Exercise description: Go through the records below and report each line with "return" in it.

[Data extracted from a collection]
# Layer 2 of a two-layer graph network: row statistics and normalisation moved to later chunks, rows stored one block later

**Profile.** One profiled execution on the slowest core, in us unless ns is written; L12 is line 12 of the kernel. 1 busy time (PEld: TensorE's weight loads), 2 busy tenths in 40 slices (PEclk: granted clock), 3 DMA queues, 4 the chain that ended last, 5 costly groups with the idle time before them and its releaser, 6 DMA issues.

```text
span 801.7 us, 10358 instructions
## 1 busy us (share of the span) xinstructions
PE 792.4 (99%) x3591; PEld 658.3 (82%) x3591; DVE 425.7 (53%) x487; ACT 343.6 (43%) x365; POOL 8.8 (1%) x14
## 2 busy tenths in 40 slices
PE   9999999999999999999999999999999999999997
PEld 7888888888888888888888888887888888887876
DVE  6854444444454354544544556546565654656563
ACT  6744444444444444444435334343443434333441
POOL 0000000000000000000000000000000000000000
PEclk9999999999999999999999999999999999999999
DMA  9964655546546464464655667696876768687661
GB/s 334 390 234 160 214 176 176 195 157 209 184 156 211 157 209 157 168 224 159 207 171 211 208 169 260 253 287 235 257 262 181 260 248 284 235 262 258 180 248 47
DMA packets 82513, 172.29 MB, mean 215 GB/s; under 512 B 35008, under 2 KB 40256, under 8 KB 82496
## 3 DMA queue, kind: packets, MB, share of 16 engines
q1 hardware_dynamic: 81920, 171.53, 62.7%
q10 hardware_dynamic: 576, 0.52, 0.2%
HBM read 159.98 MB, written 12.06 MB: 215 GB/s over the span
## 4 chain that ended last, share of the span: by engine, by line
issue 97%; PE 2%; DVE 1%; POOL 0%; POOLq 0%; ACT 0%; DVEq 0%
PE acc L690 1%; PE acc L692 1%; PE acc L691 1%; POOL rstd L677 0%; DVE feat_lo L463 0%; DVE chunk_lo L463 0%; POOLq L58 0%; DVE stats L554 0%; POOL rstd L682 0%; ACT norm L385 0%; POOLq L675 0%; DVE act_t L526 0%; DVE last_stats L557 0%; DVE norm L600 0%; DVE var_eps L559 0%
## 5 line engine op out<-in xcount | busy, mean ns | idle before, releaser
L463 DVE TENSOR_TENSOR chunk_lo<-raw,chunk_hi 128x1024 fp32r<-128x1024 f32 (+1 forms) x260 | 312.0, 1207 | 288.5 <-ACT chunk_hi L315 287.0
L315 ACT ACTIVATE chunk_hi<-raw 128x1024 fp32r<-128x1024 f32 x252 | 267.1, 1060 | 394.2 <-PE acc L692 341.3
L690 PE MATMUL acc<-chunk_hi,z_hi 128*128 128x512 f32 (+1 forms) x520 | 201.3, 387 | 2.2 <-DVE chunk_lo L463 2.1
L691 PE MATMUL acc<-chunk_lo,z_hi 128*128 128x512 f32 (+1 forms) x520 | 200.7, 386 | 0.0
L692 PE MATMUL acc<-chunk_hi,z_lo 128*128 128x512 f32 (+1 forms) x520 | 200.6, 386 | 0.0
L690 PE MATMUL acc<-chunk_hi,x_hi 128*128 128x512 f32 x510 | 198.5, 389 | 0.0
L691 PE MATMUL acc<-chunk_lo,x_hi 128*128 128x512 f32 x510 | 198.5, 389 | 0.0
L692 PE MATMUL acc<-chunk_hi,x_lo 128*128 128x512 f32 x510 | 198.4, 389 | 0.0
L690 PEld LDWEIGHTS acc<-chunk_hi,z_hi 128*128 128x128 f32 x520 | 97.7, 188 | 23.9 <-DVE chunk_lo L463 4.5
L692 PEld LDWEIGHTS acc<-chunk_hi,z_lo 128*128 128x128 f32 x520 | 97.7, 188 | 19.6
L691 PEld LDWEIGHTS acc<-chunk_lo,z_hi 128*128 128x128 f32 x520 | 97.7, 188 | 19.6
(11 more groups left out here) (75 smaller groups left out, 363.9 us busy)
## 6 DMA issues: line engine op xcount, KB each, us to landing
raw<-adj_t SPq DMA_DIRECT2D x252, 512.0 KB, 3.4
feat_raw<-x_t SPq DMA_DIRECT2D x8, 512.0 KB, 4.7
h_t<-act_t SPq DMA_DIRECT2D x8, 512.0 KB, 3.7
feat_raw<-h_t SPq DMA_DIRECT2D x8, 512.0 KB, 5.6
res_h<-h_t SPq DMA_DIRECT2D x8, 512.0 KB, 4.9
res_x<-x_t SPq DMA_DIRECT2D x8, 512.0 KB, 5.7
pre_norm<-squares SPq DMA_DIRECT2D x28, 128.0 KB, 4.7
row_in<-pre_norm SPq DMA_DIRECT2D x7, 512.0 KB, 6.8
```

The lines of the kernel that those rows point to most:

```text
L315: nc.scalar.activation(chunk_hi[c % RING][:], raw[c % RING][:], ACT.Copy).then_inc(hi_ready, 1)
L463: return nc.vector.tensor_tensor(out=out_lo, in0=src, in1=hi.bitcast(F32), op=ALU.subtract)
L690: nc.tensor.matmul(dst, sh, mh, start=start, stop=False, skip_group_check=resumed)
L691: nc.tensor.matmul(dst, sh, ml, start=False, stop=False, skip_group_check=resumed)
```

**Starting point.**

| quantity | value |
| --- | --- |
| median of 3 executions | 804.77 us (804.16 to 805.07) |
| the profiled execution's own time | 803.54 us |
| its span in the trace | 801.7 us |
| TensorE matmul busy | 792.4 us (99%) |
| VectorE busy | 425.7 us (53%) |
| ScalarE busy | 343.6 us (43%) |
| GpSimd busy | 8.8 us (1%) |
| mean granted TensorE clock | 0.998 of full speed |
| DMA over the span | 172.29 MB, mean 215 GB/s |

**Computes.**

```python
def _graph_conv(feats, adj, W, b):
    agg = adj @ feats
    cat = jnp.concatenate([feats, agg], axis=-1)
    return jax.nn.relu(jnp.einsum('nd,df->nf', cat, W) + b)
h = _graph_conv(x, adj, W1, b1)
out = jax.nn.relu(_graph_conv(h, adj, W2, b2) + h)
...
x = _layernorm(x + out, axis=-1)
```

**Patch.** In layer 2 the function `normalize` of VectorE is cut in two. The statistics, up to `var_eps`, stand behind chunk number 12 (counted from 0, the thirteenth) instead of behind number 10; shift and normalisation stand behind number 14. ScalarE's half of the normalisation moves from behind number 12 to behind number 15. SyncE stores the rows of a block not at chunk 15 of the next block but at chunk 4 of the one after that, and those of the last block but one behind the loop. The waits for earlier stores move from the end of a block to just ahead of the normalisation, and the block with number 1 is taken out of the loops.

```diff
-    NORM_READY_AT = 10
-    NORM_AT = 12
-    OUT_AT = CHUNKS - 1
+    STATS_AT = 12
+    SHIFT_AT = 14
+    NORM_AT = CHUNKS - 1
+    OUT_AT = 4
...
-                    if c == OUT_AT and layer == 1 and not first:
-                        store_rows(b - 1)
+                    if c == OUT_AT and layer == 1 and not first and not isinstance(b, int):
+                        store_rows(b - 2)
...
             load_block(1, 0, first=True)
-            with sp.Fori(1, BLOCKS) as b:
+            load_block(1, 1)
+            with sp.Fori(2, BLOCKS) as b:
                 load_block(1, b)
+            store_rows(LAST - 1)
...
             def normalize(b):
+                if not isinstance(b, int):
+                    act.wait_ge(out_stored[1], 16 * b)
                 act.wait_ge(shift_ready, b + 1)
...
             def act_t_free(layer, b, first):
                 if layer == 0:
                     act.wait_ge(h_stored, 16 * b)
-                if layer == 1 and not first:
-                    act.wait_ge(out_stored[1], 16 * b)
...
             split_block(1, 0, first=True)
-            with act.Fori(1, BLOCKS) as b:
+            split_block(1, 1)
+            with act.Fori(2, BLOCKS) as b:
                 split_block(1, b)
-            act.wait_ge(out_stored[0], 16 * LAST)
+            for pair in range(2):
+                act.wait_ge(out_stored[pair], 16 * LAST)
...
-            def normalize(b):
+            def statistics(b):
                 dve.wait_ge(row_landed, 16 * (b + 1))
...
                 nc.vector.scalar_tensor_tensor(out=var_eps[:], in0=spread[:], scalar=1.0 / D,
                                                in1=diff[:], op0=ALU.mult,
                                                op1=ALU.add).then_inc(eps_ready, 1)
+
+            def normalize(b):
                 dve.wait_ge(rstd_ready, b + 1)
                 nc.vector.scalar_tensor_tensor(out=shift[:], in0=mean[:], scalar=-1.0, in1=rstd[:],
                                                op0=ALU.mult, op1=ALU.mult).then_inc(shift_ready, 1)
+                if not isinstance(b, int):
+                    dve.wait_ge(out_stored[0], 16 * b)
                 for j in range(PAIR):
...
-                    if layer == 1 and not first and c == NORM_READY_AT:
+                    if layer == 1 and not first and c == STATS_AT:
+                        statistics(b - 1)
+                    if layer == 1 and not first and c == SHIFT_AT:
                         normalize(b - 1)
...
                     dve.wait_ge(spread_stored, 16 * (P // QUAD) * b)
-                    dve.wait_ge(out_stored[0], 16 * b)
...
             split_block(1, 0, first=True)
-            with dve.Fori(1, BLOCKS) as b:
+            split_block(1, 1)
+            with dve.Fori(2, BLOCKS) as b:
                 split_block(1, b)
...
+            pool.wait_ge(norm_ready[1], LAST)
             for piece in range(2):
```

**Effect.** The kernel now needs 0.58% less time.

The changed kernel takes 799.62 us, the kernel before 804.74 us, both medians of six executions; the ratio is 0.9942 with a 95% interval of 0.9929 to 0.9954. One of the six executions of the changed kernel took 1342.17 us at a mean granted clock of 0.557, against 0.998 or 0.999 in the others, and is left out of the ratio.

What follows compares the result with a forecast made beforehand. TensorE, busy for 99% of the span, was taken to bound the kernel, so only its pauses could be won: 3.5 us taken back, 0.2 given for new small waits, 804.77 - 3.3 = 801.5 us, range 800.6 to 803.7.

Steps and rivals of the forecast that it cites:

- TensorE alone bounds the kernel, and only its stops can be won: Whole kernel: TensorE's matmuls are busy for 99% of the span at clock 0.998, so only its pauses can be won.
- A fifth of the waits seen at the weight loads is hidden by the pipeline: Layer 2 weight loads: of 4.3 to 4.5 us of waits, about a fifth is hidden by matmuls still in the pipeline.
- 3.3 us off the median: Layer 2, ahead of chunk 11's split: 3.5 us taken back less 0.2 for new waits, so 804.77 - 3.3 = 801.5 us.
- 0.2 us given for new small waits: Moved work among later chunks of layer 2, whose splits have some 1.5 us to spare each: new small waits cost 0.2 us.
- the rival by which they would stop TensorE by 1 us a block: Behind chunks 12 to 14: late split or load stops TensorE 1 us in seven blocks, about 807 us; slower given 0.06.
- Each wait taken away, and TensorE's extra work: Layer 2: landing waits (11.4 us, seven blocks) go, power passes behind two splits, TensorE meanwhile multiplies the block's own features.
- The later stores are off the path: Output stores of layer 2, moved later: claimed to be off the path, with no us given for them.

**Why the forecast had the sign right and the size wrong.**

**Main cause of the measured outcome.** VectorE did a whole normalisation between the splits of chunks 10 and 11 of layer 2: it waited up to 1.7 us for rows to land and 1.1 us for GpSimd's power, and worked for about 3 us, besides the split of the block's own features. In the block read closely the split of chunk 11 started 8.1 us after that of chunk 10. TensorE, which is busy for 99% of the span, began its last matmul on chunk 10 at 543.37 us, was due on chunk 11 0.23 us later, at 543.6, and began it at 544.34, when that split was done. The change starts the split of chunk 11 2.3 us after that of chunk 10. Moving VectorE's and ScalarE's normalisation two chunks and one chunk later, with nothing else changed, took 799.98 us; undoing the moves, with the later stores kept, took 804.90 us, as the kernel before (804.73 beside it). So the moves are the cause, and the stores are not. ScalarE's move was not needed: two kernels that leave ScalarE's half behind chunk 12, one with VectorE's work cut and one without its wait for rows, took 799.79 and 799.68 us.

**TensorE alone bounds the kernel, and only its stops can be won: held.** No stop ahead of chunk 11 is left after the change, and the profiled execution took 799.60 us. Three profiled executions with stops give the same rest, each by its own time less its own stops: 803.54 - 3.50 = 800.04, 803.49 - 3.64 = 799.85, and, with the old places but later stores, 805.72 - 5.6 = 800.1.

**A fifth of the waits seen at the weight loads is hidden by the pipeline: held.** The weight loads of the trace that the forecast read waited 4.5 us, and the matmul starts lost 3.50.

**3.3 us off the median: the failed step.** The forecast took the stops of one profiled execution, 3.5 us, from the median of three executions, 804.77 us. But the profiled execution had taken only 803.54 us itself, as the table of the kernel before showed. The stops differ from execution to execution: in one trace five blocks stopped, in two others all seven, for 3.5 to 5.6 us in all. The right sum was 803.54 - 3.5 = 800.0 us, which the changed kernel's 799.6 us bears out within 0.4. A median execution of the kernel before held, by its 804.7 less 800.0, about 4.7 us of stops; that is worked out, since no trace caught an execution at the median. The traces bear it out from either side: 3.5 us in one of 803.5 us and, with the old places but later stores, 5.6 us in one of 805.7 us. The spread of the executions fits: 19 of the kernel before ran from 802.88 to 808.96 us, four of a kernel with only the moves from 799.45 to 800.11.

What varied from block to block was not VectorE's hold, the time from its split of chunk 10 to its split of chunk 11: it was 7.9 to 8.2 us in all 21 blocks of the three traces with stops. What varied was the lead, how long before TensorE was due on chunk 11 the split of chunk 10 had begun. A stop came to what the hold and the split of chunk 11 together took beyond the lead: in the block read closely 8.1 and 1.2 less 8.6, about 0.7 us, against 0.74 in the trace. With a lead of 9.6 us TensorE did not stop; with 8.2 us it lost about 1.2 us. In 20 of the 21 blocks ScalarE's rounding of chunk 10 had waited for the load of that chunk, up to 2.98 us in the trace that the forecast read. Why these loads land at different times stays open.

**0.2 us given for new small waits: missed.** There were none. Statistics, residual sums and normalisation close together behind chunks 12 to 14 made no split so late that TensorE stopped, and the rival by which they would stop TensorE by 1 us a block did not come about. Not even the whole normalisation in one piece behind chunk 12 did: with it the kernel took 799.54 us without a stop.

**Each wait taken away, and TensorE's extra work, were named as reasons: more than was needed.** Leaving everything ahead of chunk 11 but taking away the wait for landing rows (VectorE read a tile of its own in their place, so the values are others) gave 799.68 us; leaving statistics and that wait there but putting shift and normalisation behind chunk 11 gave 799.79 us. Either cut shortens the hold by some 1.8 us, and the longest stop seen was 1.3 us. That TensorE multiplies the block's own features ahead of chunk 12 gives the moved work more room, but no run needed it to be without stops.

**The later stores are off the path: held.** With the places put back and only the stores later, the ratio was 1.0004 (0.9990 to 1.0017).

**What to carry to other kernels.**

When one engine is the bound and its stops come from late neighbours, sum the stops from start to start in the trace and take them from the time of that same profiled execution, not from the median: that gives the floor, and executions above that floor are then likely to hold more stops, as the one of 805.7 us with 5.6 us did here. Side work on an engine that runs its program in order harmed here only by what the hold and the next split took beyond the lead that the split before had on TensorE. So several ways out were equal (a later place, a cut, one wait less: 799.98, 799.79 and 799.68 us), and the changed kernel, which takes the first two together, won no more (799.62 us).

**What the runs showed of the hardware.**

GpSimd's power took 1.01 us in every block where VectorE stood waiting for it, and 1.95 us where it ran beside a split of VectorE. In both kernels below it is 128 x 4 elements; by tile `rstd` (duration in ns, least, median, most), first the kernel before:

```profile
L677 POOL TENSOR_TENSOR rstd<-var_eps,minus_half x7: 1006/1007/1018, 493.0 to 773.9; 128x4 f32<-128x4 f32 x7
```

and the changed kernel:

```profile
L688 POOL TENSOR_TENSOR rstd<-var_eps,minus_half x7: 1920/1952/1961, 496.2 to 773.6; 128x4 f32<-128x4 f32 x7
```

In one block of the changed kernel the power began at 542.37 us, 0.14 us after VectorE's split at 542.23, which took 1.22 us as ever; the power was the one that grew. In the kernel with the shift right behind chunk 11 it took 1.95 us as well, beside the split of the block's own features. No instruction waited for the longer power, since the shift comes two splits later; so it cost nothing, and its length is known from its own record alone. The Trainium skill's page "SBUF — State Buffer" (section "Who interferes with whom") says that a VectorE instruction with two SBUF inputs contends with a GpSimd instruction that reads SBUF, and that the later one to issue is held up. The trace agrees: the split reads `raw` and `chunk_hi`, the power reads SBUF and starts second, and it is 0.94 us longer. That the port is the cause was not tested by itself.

Exercise output:
L463: return nc.vector.tensor_tensor(out=out_lo, in0=src, in1=hi.bitcast(F32), op=ALU.subtract)
    return jax.nn.relu(jnp.einsum('nd,df->nf', cat, W) + b)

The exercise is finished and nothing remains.